[[ WORKING DATA, beginning ]]

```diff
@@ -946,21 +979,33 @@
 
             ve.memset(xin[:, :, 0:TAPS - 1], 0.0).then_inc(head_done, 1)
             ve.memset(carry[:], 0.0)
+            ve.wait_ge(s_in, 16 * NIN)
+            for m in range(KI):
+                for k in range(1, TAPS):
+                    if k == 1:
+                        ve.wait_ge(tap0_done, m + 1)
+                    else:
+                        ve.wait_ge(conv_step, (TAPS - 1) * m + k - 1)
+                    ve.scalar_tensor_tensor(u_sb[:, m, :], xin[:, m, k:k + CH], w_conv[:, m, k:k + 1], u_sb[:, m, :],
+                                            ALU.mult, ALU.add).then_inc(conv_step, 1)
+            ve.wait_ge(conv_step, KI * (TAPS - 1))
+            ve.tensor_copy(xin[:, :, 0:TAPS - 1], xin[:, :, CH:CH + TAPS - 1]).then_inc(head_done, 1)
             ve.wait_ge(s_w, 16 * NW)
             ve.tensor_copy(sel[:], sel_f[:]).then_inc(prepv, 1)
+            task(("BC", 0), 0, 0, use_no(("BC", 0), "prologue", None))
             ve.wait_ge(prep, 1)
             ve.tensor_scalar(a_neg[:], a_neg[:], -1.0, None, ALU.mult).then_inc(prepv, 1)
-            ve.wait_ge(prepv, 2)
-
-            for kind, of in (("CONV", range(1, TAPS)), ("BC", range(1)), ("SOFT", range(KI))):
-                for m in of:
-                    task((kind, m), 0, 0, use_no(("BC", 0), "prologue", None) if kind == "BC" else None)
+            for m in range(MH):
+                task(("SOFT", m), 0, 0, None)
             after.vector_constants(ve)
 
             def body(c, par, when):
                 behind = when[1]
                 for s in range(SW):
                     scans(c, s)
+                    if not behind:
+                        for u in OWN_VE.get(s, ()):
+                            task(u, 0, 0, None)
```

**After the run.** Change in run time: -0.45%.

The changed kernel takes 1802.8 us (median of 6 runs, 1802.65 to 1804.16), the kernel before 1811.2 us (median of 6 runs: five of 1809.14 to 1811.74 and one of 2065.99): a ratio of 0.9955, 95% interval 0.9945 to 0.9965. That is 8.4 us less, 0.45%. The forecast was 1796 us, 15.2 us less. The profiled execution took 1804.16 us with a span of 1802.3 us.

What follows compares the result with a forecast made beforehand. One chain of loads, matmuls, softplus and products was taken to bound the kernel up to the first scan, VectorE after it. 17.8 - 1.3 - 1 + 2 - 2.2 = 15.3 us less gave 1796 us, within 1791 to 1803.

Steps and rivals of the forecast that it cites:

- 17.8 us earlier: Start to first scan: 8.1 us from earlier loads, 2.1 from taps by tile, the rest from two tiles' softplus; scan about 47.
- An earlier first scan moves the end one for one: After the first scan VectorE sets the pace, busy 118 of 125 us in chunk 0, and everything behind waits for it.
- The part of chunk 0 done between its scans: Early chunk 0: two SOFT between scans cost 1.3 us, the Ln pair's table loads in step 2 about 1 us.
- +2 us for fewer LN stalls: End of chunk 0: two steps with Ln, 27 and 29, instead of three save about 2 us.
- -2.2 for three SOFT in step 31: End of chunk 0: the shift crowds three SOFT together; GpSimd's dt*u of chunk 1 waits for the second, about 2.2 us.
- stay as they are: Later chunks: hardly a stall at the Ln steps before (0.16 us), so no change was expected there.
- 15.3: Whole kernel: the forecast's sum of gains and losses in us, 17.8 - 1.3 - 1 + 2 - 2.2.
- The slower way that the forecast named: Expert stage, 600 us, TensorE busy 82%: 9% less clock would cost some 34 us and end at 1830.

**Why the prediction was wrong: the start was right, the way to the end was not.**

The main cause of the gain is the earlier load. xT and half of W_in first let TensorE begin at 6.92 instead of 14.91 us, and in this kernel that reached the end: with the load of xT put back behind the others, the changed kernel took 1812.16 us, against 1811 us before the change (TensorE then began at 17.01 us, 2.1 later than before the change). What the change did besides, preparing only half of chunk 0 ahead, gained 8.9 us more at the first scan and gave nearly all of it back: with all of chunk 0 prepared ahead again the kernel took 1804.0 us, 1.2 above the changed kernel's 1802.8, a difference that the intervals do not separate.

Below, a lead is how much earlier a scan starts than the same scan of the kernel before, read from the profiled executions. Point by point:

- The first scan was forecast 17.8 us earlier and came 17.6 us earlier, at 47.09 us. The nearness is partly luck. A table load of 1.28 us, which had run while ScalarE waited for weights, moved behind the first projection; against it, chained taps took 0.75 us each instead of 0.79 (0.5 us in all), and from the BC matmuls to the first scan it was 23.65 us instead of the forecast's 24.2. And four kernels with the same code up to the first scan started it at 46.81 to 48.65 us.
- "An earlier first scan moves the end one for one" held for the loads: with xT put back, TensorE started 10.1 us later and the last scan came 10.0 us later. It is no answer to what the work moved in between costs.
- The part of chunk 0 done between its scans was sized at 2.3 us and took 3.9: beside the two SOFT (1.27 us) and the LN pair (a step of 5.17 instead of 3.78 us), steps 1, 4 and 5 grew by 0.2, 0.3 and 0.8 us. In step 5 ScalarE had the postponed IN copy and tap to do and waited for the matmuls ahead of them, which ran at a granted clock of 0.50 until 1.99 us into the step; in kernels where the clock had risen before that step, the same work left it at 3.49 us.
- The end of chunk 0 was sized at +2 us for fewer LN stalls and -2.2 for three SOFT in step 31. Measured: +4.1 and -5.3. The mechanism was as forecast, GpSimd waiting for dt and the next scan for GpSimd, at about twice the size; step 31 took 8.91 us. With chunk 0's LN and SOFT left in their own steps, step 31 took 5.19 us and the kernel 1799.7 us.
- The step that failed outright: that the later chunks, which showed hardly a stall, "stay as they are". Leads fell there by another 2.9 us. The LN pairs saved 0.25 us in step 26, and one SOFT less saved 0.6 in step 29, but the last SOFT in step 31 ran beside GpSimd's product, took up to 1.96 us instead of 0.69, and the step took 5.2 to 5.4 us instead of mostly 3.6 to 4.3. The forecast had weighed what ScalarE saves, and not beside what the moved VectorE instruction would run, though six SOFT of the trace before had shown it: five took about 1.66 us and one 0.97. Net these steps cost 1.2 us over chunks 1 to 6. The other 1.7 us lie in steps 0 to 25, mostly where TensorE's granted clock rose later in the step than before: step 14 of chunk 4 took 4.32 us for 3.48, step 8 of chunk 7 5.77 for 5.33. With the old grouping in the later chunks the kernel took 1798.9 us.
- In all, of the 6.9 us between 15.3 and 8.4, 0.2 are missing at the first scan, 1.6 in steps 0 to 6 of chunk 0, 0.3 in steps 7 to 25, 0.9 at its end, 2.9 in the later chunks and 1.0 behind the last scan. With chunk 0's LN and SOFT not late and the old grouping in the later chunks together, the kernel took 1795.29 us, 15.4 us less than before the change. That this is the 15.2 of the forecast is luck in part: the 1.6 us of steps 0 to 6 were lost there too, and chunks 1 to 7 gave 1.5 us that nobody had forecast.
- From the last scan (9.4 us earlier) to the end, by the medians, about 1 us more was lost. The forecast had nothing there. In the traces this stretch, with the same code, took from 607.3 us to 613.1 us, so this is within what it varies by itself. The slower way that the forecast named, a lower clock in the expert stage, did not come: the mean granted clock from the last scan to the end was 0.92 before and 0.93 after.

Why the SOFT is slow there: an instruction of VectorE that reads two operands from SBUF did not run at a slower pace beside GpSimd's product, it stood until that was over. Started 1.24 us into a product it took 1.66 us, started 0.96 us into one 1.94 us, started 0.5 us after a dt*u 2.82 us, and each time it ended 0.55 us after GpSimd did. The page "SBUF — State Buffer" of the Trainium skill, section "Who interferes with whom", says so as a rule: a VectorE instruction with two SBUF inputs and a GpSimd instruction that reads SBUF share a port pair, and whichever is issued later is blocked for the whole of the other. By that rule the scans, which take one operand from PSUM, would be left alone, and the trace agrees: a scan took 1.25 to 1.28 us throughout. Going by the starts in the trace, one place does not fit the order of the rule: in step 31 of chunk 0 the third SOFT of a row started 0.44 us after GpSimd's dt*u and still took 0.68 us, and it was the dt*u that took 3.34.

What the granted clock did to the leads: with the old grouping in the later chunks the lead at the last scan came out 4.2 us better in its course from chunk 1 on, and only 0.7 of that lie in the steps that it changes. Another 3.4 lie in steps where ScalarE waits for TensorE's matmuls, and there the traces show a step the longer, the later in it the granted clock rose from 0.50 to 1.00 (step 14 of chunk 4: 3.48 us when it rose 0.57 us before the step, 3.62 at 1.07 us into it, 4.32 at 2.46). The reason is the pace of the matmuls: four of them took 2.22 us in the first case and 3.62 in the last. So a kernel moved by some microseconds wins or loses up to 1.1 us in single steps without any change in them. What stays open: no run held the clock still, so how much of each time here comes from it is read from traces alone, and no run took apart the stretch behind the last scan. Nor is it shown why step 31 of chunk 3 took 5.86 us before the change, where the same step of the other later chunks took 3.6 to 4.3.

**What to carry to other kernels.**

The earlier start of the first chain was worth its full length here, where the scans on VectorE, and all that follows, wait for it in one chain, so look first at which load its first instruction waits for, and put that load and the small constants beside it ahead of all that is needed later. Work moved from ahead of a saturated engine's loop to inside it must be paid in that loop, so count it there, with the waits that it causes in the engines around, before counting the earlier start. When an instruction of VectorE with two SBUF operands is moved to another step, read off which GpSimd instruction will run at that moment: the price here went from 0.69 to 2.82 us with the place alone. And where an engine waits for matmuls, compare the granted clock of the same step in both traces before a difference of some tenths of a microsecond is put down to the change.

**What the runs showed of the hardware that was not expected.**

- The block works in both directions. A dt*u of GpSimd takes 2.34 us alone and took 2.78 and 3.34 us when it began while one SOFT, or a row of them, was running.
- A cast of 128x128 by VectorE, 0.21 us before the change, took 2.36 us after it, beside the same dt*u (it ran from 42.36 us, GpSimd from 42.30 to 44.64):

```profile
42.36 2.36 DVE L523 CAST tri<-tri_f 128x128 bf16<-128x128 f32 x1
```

[[ WORKING DATA, end ]]

### AIM OF THE TASK:
Starting at the line that contains "- The block", write out every line through the last one in the data above, exactly as it stands.

### OUTPUT FOR THIS EXERCISE:
- The block works in both directions. A dt*u of GpSimd takes 2.34 us alone and took 2.78 and 3.34 us when it began while one SOFT, or a row of them, was running.
- A cast of 128x128 by VectorE, 0.21 us before the change, took 2.36 us after it, beside the same dt*u (it ran from 42.36 us, GpSimd from 42.30 to 44.64):

```profile
42.36 2.36 DVE L523 CAST tri<-tri_f 128x128 bf16<-128x128 f32 x1
```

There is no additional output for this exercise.